Not in America. For that, you need to go to Japan:

If you haven’t seen it or read it, I highly recommend Paprika. The story follows two psychiatrists who have invented devices that allow people to watch, record, and even enter one another’s dreams. The antagonist is Dr. Inui, a wheelchair-bound purist who believes the devices are unethical and dangerous, and who will go to great lengths—even murder—to stop the devices from being used. Inui considers himself the “protector of human dreams” from the audacity of science. The book describes him as “obsessed with justice” to a “dangerous” degree. He delivers puritanical speeches against the pro-research protagonists:

You see yourselves as brave pioneers riding on the leading edge of discovery! Where’s your sense of social responsibility? You should be ashamed to call yourselves scientists!

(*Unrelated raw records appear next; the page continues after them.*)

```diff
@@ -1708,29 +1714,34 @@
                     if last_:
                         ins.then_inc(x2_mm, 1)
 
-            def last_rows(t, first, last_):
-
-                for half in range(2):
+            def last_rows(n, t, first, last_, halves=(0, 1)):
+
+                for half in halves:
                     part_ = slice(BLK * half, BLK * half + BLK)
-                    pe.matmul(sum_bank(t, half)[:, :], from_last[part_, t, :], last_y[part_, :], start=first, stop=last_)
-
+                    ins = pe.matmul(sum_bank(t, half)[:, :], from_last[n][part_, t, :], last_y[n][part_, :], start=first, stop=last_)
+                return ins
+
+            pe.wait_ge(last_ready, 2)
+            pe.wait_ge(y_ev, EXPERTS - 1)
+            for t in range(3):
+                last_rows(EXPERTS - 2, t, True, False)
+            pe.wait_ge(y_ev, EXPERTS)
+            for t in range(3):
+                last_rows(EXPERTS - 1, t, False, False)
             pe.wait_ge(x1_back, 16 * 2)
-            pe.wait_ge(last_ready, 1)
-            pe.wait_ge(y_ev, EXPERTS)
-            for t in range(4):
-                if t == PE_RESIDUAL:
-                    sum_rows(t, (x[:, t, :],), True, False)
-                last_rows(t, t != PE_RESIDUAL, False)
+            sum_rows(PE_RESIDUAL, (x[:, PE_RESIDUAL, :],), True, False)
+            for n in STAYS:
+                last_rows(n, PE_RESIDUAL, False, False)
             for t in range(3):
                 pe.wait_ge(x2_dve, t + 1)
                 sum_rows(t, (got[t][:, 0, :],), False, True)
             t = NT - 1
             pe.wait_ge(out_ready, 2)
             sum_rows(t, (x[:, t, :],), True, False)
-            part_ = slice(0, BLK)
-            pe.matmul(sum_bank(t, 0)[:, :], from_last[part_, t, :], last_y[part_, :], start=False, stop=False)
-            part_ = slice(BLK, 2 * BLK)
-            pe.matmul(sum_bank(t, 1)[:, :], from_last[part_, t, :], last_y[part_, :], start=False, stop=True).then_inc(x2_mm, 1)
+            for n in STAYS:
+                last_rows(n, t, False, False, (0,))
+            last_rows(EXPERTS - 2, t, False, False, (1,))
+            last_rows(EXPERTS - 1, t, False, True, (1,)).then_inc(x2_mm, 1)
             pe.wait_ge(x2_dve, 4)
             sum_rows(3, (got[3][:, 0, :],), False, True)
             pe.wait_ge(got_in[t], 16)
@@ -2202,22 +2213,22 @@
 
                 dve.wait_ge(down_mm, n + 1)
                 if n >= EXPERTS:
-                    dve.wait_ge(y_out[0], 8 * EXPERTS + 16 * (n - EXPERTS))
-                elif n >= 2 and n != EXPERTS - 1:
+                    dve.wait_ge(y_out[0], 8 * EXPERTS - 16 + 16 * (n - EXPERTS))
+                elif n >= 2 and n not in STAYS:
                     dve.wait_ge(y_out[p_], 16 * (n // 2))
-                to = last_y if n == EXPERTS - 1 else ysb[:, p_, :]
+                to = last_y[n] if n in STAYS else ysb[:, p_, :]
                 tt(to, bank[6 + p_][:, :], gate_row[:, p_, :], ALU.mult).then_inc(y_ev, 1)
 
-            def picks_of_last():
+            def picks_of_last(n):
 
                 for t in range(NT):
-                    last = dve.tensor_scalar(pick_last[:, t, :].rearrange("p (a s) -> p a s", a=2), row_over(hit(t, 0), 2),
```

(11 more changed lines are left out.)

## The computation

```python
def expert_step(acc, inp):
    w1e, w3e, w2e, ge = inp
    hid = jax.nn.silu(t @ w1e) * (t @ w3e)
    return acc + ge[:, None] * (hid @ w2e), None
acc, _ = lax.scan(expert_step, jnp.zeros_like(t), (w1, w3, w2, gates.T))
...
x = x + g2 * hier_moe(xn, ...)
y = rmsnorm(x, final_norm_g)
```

He critiques the Western notion of scientific genius from a Marxist perspective:

You seem to think you developed the devices all by yourself, but that’s merely the product of vanity. You didn’t. What about the investors who provided all the funds, the engineers who installed the equipment, the assistants, even the cleaning ladies? You can’t claim the invention as your own.

“You didn’t build that!”

In other words, Inui is the Cathderal. And he’s the bad guy. Don’t expect authors outside the Sinosphere to start putting words like the ones above into the mouths of anyone but their holier-than-thou, anti-scientific heroes.

*TV medical dramas are the exception to this new rule. House and Doc Martin are especially enjoyable; both characters care far more about science and medicine than they do about bedside manners or ethics committees.